Records contained in a dataset
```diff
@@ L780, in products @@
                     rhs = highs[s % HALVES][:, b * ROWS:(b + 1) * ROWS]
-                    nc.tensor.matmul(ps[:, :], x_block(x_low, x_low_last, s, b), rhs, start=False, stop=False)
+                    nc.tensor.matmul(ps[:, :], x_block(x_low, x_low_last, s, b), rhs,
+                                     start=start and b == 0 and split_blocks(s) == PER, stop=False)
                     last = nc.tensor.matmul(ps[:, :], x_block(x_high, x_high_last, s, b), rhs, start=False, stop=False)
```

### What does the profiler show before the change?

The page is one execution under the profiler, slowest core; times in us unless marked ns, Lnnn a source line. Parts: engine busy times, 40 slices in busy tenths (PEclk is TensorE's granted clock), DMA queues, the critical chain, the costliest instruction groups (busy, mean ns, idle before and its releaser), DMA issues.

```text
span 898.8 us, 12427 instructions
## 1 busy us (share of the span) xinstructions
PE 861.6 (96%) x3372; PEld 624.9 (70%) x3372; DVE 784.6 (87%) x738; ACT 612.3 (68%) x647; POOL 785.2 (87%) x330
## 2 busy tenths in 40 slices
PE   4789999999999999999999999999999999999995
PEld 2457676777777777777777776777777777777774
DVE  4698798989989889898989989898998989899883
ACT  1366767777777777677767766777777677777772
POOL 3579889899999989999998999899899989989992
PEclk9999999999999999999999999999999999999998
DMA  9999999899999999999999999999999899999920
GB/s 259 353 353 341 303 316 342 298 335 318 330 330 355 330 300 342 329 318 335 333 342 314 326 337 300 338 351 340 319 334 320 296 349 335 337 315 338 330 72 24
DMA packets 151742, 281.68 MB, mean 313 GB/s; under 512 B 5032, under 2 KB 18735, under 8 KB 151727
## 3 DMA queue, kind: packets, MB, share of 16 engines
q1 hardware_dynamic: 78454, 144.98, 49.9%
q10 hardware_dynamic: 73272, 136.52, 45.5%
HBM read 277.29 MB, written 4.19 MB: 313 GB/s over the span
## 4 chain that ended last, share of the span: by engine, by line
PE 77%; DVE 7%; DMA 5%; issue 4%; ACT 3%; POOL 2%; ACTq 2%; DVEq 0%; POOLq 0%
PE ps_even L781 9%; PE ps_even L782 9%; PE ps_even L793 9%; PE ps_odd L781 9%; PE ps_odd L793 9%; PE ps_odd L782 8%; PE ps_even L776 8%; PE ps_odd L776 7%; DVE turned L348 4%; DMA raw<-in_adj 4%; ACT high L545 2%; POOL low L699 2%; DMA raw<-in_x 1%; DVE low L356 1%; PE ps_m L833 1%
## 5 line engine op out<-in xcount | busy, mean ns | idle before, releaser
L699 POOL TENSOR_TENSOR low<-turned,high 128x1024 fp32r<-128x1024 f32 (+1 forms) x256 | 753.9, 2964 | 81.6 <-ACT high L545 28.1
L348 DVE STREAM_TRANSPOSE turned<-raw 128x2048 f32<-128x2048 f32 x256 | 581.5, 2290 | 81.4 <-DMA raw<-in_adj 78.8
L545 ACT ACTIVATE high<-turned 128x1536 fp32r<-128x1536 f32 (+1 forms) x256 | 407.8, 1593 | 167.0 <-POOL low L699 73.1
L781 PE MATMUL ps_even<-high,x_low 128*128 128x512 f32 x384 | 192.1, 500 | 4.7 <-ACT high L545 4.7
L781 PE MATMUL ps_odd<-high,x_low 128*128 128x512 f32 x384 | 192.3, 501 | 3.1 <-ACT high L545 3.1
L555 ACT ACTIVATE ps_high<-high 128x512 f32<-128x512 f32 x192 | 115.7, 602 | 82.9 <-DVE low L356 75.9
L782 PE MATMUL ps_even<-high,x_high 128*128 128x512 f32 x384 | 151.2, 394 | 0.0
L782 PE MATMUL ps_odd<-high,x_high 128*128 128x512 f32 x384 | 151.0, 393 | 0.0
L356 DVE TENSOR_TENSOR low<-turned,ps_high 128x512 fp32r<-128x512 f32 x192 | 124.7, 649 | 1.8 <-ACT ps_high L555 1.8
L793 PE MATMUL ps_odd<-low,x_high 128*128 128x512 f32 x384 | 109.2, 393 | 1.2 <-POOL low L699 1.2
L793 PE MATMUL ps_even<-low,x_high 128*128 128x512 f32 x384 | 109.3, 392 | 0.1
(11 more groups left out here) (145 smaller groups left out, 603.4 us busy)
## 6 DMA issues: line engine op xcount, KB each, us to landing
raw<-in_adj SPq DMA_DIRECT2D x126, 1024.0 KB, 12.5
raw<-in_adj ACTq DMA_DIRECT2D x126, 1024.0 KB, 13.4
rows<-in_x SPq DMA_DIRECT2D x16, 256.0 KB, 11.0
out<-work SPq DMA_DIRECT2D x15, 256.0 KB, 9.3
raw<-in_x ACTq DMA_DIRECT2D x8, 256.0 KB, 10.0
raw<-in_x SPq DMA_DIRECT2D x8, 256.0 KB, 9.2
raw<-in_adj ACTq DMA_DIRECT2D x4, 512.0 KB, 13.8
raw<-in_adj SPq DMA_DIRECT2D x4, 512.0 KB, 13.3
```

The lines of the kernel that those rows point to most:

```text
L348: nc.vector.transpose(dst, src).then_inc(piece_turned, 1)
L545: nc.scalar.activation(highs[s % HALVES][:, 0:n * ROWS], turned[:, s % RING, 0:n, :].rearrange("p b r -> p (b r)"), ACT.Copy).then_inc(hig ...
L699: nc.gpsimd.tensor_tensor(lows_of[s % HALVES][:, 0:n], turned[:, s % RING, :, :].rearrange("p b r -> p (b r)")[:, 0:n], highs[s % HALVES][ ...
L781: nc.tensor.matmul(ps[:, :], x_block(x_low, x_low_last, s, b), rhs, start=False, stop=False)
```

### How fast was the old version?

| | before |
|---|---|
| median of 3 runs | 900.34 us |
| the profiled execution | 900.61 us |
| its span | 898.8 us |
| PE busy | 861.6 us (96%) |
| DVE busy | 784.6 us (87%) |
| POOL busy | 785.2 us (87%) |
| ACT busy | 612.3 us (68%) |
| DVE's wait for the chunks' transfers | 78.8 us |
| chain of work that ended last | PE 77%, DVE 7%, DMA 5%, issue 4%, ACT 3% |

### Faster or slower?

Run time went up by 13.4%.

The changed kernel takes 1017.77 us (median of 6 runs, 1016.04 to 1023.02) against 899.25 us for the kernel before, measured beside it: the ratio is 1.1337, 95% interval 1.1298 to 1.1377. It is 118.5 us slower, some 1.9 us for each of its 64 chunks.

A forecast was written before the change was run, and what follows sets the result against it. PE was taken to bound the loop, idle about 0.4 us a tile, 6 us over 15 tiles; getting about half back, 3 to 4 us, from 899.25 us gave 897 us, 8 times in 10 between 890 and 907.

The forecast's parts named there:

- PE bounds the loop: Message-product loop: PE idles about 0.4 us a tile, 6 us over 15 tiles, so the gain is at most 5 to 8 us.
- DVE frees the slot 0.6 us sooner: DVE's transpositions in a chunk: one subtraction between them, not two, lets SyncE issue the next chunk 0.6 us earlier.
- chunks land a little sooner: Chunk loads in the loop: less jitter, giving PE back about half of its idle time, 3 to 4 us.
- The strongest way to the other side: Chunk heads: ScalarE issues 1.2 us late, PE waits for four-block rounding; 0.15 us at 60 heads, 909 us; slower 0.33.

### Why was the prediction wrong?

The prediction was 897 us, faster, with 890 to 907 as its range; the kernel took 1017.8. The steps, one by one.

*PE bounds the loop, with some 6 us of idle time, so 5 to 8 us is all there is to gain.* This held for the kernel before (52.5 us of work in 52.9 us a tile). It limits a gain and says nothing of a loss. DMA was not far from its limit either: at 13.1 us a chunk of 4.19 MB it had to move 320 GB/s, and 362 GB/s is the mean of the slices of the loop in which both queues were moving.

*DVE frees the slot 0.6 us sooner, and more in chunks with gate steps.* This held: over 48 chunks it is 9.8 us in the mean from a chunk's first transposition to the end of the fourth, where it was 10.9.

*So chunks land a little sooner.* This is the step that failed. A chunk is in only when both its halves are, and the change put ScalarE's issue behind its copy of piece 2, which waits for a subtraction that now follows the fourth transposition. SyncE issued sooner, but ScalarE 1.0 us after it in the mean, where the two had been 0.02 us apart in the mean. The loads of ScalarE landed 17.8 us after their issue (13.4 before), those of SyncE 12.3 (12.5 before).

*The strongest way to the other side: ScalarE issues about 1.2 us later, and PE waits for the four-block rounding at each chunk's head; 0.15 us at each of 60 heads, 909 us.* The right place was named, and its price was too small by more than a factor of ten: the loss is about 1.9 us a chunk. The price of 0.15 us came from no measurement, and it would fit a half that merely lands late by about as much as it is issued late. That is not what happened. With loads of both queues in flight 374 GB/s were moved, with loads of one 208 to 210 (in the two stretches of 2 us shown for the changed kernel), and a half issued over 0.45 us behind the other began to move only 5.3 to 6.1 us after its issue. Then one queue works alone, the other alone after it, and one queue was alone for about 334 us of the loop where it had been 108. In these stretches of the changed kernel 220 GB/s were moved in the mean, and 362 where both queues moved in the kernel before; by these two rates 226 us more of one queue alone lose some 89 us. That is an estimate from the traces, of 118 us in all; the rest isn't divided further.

- About this exercise
The answer is the run of lines above from the line containing "The prediction was" through the line containing "it was 10.9.", copied exactly and alone.

- Response to the exercise
The prediction was 897 us, faster, with 890 to 907 as its range; the kernel took 1017.8. The steps, one by one.

*PE bounds the loop, with some 6 us of idle time, so 5 to 8 us is all there is to gain.* This held for the kernel before (52.5 us of work in 52.9 us a tile). It limits a gain and says nothing of a loss. DMA was not far from its limit either: at 13.1 us a chunk of 4.19 MB it had to move 320 GB/s, and 362 GB/s is the mean of the slices of the loop in which both queues were moving.

*DVE frees the slot 0.6 us sooner, and more in chunks with gate steps.* This held: over 48 chunks it is 9.8 us in the mean from a chunk's first transposition to the end of the fourth, where it was 10.9.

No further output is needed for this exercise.